Siempelkamp earned plaudits from Roegner for its partnership role. “We looked around, we went through the process,” he acknowledged. But, “Siempelkamp not only is the best at the ‘net’ set of things that need to be done — from the redesign through to the production of the parts, in a very high-quality way, through the logistics, and the assembly, and the support — but, because we’ve had such a good and trust-based, long-term relationship with them, and they know us, and we know them — it was an easy choice to continue to work with Siempelkamp.”

For example, the German company’s expertise at casting ductile iron made it possible for Alcoa to choose that more demanding, but more structurally reliable material (less prone to porosity and microcracking) to form the 14 mammoth castings framing the new press.

The selection of ductile iron over steel was made rather quickly, according to Siempelkamp’s Mondal. “Alcoa had been operating 18 other presses (built) in ductile iron and never had a problem with them,” he offered. “Ductile iron provide, among advantages, very good absorbing characteristics.”

The size of the ductile iron castings needed for the 50 may have presented some challenge, however. “Siempelkamp said nothing was too challenging for them.
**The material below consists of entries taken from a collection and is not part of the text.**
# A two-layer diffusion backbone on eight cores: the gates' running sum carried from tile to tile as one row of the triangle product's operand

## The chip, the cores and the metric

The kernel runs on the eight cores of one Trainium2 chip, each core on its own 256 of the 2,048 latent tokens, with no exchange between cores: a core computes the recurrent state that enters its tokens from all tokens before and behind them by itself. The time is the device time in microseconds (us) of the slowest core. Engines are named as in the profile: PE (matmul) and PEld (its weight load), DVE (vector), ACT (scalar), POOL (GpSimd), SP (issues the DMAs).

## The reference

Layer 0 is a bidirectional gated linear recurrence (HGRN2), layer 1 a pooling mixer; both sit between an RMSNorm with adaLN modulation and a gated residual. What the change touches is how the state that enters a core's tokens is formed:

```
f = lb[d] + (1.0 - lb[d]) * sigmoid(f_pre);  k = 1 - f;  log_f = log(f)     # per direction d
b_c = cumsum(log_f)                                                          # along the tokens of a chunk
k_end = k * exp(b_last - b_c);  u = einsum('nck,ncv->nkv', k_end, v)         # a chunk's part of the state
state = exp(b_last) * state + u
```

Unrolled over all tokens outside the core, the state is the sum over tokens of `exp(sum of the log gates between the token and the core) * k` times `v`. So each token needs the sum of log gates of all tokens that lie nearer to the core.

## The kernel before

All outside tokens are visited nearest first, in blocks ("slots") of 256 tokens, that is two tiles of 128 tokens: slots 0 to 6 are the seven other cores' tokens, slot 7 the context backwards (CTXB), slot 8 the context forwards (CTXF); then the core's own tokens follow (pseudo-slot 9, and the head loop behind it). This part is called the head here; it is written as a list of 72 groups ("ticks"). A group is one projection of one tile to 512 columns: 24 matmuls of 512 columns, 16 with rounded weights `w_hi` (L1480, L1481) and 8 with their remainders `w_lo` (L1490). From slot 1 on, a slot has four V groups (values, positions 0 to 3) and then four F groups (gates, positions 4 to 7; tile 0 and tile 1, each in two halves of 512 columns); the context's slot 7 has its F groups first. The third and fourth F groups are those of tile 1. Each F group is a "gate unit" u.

In fact, they poured the largest structural iron casting that’s ever been poured, for this project,” the Alcoa executive recalled.
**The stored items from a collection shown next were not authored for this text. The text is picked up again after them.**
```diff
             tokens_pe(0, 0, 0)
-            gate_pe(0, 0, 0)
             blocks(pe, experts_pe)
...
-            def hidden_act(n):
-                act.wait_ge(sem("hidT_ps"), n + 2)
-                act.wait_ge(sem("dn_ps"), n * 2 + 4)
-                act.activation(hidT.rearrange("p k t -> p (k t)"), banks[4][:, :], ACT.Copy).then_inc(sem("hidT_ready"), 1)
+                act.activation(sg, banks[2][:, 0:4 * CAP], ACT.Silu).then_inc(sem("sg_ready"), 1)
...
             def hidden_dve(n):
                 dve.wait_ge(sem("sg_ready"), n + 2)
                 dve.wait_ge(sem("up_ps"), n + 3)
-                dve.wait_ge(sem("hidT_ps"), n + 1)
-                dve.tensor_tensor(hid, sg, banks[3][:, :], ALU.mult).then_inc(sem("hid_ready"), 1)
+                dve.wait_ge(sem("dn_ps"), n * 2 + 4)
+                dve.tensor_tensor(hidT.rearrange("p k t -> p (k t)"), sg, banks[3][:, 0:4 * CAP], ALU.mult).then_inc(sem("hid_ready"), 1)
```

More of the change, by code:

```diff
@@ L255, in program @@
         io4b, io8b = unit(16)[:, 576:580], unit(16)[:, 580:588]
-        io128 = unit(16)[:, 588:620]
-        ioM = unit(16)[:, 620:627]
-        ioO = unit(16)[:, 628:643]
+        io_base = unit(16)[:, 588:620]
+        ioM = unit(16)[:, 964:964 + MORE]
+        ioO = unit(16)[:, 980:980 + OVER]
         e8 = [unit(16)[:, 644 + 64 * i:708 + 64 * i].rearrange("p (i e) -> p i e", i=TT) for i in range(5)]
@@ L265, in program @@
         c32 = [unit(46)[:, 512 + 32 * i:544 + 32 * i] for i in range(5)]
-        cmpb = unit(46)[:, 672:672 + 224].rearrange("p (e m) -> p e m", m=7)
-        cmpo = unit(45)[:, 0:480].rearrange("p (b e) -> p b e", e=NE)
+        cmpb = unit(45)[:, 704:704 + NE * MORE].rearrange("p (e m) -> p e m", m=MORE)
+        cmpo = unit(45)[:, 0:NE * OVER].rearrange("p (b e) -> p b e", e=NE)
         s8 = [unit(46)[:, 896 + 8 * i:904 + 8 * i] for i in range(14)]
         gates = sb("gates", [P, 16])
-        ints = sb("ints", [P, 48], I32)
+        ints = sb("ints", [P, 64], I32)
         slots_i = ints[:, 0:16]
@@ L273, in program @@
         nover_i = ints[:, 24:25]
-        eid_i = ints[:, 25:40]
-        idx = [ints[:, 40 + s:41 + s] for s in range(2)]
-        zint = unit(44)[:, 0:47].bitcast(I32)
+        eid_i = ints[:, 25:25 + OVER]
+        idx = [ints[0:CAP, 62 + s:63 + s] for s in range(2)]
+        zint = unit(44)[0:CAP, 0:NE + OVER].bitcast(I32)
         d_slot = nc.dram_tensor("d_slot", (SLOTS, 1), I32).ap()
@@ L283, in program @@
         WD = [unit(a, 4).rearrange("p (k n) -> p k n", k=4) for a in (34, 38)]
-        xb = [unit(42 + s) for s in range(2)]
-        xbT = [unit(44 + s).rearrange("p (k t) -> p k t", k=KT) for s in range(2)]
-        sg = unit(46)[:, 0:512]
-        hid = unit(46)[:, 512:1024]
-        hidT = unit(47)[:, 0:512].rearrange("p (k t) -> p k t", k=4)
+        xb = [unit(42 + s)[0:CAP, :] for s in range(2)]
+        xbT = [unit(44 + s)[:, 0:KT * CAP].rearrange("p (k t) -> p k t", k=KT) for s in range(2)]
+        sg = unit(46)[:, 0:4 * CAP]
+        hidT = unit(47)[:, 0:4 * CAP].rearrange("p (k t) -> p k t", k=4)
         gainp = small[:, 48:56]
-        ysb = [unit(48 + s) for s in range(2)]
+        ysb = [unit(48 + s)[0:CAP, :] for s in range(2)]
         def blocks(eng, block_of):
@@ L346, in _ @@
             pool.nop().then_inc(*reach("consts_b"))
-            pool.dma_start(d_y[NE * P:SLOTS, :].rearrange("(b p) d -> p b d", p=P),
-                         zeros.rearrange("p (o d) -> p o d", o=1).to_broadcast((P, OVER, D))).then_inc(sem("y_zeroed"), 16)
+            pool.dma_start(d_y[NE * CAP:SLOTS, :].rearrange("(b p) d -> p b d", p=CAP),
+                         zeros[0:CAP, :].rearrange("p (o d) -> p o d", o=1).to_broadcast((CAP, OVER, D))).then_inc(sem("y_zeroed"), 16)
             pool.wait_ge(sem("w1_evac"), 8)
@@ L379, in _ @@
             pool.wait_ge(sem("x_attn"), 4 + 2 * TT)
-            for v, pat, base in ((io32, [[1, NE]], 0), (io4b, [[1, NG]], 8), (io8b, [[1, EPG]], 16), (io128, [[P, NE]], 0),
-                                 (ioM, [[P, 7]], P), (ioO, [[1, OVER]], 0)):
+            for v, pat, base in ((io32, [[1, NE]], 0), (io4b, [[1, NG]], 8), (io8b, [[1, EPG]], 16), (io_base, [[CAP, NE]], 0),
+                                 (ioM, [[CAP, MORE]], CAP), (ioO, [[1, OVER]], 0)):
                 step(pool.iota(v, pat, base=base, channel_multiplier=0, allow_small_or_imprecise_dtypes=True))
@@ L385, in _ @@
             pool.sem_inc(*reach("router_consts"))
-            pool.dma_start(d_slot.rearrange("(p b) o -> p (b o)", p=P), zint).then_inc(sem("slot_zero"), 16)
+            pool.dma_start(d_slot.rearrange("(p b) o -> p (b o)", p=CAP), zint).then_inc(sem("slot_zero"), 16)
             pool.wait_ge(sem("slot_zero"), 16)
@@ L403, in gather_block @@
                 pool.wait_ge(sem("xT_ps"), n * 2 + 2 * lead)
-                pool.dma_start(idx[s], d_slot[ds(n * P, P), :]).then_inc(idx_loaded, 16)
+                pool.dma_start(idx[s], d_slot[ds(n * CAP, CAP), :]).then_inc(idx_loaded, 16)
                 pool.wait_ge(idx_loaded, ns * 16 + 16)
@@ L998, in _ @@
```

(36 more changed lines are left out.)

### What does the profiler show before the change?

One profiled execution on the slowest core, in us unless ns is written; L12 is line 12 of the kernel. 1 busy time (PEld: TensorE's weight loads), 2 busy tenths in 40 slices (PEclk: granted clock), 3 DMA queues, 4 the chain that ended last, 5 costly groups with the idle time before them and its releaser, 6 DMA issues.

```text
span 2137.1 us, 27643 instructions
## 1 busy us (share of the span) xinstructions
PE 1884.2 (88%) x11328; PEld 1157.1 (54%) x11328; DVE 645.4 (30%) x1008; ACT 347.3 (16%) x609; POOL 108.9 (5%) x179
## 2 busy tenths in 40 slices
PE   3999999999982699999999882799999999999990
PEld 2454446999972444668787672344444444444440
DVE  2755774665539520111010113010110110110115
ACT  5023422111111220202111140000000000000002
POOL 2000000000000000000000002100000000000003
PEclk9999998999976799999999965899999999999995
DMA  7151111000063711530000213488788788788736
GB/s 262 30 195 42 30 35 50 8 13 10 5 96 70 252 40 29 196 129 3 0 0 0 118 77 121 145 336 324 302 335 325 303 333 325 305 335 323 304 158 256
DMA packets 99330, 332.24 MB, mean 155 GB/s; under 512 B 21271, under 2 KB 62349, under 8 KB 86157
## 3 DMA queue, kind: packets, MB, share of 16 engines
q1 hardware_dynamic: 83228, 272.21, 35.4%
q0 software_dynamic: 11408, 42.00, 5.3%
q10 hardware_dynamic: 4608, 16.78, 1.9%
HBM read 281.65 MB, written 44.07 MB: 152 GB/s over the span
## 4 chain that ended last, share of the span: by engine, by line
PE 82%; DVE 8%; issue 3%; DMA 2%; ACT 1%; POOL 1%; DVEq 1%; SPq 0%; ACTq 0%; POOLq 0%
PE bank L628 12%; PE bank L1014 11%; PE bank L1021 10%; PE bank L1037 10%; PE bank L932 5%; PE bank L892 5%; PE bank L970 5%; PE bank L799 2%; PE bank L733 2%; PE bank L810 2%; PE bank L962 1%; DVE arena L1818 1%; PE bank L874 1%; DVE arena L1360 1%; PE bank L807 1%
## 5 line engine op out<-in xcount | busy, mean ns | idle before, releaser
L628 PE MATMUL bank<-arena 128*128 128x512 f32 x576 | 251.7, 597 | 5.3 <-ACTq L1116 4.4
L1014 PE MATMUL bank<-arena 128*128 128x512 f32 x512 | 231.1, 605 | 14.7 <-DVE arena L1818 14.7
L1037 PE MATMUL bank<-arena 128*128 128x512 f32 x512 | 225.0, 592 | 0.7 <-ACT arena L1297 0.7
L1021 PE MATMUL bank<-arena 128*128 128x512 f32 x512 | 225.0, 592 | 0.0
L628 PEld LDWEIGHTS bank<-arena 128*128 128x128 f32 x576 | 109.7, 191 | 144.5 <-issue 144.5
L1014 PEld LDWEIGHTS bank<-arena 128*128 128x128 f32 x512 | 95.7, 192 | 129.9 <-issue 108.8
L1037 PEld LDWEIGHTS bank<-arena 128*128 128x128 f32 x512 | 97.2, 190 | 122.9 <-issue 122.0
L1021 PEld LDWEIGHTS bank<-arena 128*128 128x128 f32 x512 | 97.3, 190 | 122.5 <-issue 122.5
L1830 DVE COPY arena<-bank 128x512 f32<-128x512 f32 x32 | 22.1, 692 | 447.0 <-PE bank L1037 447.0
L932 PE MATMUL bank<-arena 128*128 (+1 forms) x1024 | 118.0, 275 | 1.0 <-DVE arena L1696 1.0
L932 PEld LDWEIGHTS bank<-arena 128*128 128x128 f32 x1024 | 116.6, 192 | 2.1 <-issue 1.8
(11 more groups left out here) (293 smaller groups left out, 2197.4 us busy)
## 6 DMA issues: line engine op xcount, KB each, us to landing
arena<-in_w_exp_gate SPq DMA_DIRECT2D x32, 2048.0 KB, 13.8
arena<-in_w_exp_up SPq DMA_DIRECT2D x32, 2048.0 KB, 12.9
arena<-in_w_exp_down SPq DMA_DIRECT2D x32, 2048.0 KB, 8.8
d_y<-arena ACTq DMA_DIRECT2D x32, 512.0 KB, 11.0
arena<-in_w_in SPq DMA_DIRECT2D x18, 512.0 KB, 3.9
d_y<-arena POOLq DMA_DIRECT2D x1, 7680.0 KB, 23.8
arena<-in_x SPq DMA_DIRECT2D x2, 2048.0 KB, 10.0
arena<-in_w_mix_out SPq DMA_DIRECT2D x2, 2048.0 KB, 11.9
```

Mondal confirmed that Siempelkamp has expertise in the design and production of ductile iron components, so it was fully capable of developing parts that “are optimized in weight, nearly non-cutting, fatigue-endurable, and adapted to load-induced stress.”

Sampling proved the integrity of the new castings. “We didn’t have a single one of the castings fail,” Roegner noted. “In fact, they all were well within the tolerances that we wanted.”
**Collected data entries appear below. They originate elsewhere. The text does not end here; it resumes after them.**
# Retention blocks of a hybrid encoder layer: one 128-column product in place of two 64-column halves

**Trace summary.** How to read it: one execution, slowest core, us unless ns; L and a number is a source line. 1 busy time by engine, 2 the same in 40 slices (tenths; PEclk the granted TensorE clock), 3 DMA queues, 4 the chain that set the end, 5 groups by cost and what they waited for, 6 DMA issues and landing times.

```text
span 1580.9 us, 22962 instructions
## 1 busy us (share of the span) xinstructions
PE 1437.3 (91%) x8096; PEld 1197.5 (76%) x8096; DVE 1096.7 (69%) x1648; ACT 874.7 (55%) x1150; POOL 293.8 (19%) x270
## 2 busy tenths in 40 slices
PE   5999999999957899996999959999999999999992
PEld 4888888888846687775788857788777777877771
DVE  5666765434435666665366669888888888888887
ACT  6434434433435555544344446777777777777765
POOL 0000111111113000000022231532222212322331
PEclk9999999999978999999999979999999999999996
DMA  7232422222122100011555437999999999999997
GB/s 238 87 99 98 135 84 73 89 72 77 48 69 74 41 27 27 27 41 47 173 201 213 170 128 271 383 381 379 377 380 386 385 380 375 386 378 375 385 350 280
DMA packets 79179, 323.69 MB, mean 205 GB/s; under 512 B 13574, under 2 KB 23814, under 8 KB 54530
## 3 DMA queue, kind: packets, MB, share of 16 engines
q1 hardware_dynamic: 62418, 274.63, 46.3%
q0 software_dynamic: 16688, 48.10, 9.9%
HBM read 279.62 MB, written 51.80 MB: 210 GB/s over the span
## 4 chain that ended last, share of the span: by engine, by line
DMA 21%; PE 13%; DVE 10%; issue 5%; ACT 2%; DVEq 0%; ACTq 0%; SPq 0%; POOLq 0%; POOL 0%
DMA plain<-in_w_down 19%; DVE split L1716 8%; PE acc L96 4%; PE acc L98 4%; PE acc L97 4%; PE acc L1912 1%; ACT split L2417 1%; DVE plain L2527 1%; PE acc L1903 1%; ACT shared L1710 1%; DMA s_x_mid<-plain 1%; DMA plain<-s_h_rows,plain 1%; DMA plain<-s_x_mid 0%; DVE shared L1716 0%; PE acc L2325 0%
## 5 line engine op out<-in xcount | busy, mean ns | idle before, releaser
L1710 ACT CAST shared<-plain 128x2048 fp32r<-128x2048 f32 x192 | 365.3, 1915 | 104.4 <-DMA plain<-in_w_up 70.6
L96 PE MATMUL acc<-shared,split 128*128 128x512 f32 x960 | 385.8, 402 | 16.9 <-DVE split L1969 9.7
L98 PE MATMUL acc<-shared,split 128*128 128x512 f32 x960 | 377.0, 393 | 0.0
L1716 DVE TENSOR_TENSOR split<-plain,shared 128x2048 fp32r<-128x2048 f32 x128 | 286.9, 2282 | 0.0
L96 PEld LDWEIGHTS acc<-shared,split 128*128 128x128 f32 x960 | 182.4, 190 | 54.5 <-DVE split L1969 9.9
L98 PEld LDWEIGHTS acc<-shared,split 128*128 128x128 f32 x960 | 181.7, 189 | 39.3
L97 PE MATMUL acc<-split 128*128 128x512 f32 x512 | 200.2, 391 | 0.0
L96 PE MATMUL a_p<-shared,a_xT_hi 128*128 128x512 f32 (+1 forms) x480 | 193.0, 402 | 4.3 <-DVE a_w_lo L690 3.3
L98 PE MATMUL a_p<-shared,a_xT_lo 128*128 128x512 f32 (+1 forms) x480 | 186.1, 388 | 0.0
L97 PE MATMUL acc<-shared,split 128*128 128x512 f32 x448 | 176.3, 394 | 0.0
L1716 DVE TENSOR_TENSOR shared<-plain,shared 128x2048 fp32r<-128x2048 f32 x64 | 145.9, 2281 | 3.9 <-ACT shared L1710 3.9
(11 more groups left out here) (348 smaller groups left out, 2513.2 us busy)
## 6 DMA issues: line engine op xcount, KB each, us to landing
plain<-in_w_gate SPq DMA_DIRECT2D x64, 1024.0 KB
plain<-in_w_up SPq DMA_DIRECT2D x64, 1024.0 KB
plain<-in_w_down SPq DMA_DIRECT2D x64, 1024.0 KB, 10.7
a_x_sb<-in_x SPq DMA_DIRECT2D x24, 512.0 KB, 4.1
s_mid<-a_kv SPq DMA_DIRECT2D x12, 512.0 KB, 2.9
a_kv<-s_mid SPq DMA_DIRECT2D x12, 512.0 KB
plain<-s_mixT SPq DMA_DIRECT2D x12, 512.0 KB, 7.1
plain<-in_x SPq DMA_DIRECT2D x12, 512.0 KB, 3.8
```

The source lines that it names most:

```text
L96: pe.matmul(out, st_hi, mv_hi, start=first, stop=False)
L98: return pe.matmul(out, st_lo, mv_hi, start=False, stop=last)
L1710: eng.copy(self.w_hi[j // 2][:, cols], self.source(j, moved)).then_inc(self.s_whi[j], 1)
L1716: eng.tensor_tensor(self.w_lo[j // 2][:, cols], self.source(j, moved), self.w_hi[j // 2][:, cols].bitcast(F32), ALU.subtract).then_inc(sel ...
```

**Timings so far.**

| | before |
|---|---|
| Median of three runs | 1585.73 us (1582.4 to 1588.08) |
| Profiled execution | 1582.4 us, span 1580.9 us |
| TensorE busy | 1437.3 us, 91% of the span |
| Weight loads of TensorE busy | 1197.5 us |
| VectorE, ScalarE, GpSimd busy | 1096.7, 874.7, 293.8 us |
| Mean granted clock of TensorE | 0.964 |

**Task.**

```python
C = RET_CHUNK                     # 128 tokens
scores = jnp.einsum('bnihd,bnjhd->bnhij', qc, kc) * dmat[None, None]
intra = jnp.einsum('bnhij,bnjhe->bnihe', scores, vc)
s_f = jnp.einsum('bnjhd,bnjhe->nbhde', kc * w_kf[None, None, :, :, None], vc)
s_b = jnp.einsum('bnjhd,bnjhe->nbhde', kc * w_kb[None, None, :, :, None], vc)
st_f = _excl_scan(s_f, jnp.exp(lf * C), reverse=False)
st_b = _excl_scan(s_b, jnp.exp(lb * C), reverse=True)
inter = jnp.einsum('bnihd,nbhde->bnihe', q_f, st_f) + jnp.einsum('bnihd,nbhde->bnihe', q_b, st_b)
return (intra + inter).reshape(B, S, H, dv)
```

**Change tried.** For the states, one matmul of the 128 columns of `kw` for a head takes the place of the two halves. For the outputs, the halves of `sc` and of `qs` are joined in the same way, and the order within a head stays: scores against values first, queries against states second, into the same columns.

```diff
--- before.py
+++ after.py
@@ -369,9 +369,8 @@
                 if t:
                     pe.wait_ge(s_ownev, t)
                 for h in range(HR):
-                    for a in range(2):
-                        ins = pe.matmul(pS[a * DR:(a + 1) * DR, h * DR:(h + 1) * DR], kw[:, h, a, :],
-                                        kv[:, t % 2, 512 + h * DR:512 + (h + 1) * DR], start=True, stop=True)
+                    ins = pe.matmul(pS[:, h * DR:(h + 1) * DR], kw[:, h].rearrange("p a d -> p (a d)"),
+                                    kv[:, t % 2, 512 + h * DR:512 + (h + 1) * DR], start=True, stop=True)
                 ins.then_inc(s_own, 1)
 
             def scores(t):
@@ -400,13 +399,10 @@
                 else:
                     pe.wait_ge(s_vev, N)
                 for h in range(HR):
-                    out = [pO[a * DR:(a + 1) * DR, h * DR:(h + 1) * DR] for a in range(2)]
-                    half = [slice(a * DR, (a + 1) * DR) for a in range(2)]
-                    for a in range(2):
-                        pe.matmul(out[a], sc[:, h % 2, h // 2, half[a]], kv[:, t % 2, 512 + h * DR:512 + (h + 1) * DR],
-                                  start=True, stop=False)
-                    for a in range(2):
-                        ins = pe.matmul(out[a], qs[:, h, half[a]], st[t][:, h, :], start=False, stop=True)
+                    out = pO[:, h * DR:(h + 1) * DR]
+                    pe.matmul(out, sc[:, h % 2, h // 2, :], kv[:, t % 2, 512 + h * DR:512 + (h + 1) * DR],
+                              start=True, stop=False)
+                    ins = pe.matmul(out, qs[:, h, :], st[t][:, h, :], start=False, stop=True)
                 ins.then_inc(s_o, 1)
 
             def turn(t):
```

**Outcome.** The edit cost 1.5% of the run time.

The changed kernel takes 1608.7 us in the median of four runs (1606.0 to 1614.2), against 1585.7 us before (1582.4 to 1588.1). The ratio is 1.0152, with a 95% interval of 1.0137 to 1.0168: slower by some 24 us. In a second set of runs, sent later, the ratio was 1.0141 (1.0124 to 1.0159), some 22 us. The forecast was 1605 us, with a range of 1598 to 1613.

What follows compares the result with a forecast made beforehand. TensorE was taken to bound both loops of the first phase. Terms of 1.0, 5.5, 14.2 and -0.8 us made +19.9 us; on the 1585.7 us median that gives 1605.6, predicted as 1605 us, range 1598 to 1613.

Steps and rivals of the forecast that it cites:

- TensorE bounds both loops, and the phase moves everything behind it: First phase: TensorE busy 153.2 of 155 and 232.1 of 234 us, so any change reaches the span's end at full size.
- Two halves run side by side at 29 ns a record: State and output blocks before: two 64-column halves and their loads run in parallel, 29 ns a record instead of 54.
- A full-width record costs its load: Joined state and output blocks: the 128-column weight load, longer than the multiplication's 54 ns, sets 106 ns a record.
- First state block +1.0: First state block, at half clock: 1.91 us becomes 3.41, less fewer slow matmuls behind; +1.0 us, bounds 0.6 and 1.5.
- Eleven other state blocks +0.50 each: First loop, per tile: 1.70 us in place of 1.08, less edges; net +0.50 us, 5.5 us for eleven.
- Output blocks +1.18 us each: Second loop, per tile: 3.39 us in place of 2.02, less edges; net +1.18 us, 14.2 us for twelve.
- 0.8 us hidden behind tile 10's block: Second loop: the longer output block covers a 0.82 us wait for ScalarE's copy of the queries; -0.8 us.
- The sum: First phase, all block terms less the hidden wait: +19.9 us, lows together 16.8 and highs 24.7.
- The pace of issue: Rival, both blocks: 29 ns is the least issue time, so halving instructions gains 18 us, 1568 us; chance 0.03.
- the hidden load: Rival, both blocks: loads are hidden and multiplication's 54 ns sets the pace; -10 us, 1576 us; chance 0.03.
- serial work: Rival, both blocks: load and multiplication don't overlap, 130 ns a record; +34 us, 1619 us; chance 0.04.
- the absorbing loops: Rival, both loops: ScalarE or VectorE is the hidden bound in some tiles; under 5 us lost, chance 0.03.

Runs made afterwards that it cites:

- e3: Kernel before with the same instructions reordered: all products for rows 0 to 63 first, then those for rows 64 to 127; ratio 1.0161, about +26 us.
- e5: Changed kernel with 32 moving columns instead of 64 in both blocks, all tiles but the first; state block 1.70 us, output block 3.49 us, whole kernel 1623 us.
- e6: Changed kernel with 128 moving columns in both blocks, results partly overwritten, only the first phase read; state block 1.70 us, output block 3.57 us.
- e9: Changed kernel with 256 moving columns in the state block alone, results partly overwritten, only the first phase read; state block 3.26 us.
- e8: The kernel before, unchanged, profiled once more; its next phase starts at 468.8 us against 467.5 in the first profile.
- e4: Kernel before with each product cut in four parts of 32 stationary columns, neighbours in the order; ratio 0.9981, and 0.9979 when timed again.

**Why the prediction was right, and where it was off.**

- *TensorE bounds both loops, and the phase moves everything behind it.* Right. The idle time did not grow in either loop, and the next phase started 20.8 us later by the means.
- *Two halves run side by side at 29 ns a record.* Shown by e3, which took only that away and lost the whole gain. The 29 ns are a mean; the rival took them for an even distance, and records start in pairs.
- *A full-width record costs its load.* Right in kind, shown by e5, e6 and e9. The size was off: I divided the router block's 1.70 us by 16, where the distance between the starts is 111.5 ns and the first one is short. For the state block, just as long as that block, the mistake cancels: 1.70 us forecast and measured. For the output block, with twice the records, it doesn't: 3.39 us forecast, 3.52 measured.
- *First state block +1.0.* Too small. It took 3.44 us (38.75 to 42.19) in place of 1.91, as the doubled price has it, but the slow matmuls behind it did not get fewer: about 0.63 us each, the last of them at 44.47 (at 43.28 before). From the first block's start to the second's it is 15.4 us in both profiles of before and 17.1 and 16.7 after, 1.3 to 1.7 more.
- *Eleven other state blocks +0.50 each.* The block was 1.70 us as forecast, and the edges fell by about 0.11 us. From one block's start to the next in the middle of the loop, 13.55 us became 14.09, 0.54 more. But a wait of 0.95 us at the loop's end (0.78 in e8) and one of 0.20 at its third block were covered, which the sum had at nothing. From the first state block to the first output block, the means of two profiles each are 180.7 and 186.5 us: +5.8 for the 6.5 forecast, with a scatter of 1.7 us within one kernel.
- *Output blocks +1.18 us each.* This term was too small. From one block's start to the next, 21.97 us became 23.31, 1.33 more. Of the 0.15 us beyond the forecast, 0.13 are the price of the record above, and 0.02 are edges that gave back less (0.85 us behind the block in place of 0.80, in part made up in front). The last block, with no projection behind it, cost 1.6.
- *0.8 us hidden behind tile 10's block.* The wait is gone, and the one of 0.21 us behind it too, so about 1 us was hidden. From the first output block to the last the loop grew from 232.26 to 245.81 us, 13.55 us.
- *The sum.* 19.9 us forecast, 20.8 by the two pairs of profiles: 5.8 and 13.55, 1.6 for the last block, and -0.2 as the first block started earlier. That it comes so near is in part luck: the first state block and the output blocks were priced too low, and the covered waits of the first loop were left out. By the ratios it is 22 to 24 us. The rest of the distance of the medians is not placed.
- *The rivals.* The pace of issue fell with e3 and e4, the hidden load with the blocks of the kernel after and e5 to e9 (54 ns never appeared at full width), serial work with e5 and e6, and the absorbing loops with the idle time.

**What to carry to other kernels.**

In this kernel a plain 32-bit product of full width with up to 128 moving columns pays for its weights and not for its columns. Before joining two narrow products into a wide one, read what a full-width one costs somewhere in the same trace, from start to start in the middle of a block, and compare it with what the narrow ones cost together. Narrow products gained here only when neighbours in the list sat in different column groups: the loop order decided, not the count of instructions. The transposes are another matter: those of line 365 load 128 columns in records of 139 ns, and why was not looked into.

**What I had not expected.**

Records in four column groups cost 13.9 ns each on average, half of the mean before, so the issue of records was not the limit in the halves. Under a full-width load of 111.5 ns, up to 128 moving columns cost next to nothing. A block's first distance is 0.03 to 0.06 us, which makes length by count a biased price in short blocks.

The choice of hydraulics for the new press involved another strategic partner, Hauhinco Maschinenfabrik. Water-based hydraulics are capable of achieving both very fast and very slow movement, which is critical for a press that is expected to maintain very long strokes. Roegner further explained that because the original machine operated on water-based hydraulics, and specifically because all the existing pumps and accumulators were developed for hydro-hydraulics, that technology was chosen again over oil-based hydraulics to power the new 50.

“The key, then, is to have a control system that can work with water-based hydraulics,” Roegner said, adding that Hauhinco met that challenge with what he said is the largest such system it had ever design, “perfectly integrated with this press. “It’s really about precision: that is, how much tonnage (pressure) can you hold at a point in the press, for how long, and how tightly can you hold the tolerance on that to very precise dimensions?”

The answers to those questions are beyond specification, he said, “because how we control that pressure across that whole surface is one of our truly unique advantages.” He boasted, however, that the press hydraulics were designed to excel at forging large structures with widely varying dimensions. “Most forgers hate doing stuff like that. We love doing stuff like that, … I’ll just say that we designed this control system with Hauhinco to do that very, very well.”

Challenging Dimensions

Producing parts with challenging dimensions is only possible with advanced design engineering and process control capability, and the rebuilt 50 has both of those. “We have, I would argue, pushed state-of-the-art on all of the modeling we do, and the die design and metal flow,” according to Roegner. That capability supports an automation process management system that he called the most advanced of any forging operation at Alcoa.

“We have real-time visual management of every single valve, every single line in that press. And we can control them all. We can see them all, control them all,” he continued. That means Alcoa is able to generate “a digital fingerprint of every single forging,” and volumes of product and process detail on every step of the forging sequence.

Small details are hard to appreciate as one stands in the shadow of a 12-story landmark. But, Alcoa’s customers understand and welcome the opportunities that the rebuilt press creates for them. It’s capable of open- or closed-die forging of large-scale parts in aluminum, titanium, nickel, and steel alloys, which entitles them to consider structural designs for aircraft and other vehicles, power-system parts, and industrial components that were never imagined because they could not be produced. Until now.

“Where we see the biggest opportunity is, hands-down, bar-none, pushing the envelope in aero structures,” Roegner said. He pointed to the inner rear spar of the Airbus A380, “the largest aluminum monolithic forging on earth,” produced by Alcoa and allowing the aircraft builder to achieve high strength for its structure, low-density in the component, and cost savings.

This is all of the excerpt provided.